# [WORK REQUIRED]
Every line below that carries the word "rstd" needs to be copied.

# [RECORDS SHOWN]
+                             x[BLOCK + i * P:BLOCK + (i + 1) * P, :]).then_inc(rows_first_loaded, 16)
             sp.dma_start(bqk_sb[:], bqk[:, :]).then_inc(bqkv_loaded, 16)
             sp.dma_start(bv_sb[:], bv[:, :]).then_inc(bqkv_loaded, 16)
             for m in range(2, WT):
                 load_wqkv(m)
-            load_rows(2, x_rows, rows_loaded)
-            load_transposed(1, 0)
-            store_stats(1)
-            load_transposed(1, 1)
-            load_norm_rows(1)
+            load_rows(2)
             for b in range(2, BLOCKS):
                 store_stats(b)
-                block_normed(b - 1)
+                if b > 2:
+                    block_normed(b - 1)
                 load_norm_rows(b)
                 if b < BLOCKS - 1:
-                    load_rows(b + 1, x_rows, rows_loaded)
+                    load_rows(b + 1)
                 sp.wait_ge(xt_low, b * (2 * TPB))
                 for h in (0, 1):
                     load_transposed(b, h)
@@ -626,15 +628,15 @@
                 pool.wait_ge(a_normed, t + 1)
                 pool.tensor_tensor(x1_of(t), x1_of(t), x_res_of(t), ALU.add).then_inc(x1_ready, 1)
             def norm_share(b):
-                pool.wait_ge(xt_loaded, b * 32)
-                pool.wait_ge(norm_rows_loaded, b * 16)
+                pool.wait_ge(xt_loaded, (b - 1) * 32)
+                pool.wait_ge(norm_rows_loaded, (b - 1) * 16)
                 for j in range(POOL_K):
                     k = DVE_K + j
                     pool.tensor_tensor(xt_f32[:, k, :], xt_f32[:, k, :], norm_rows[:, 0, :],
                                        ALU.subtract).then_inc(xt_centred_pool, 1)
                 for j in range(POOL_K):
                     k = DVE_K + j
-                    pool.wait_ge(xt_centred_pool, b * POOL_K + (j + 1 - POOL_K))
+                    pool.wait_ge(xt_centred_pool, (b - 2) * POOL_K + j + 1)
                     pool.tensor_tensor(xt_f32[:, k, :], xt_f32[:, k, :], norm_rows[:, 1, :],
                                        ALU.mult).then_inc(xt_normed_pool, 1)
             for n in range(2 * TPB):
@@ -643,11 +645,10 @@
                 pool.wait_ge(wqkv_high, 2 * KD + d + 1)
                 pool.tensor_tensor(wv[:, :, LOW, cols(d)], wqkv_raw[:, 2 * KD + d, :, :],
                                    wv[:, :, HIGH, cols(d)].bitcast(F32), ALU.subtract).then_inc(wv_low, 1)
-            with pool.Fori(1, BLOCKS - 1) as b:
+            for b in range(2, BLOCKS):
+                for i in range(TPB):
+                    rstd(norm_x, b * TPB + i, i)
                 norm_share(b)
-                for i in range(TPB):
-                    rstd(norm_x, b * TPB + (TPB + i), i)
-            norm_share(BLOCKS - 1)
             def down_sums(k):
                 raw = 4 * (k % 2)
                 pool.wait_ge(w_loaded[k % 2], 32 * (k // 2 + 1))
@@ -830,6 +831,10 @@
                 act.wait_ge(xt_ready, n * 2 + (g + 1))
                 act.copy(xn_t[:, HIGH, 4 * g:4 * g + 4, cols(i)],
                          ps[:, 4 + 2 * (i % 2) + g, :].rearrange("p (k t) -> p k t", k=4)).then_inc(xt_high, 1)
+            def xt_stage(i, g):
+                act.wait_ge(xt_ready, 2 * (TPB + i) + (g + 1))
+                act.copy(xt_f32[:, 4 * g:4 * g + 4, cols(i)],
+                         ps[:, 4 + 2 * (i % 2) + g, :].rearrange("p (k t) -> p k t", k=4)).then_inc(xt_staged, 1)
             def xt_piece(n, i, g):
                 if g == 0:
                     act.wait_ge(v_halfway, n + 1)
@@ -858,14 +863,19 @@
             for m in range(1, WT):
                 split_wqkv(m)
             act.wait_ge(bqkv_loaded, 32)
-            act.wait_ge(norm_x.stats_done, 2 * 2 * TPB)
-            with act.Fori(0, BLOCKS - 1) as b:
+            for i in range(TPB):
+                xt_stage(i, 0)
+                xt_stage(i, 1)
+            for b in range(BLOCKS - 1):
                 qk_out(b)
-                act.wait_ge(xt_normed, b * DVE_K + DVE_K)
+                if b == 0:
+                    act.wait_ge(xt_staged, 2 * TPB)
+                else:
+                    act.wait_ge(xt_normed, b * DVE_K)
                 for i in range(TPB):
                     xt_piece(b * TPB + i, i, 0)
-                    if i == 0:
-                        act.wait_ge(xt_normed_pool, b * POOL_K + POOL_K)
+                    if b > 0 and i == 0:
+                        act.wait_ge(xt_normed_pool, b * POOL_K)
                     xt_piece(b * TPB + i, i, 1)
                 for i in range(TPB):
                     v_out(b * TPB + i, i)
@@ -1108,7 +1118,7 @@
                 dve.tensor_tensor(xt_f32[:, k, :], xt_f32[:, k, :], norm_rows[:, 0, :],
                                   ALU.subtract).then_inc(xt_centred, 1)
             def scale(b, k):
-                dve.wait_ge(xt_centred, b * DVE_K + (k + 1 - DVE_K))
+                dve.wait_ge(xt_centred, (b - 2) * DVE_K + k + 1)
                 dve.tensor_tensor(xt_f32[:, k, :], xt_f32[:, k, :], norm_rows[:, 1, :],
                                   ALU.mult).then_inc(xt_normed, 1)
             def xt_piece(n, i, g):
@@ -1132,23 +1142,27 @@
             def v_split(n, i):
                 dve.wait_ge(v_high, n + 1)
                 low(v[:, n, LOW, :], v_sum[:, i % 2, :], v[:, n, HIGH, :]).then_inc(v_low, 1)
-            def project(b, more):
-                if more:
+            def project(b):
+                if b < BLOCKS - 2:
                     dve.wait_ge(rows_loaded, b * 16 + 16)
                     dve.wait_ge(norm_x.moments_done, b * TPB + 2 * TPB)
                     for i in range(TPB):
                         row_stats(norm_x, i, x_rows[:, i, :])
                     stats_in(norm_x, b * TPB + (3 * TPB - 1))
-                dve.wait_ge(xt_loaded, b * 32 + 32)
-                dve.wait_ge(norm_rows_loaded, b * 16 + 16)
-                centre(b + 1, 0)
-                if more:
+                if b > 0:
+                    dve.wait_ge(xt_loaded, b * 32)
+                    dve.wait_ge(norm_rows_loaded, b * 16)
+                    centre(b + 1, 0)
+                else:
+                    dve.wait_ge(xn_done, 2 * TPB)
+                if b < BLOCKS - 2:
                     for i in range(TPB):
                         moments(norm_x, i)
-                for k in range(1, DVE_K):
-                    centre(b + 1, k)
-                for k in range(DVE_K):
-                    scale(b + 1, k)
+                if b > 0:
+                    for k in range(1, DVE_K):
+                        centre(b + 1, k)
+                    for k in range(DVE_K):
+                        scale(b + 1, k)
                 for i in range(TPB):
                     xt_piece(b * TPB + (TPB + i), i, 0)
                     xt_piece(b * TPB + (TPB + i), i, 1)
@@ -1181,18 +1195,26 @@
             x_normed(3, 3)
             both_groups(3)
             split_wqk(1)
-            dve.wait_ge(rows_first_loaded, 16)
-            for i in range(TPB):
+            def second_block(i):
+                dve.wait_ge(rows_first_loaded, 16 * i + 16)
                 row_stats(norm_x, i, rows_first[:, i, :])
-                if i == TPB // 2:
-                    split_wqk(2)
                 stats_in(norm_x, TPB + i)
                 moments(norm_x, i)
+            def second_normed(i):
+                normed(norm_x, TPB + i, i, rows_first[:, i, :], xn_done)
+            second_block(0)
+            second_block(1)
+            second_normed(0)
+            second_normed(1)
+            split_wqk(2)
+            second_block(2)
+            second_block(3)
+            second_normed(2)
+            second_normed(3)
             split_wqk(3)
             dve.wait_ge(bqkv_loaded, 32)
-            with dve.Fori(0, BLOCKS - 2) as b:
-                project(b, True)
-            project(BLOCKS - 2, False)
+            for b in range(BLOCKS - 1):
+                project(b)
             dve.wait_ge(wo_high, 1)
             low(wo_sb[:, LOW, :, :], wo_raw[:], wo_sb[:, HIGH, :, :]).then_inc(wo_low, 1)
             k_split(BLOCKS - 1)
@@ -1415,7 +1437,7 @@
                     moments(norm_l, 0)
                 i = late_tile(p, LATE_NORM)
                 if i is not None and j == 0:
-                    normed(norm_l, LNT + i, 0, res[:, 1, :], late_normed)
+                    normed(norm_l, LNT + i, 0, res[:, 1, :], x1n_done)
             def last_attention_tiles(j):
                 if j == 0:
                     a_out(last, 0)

# [RESULT OF THE TASK]
+                    rstd(norm_x, b * TPB + i, i)
-                    rstd(norm_x, b * TPB + (TPB + i), i)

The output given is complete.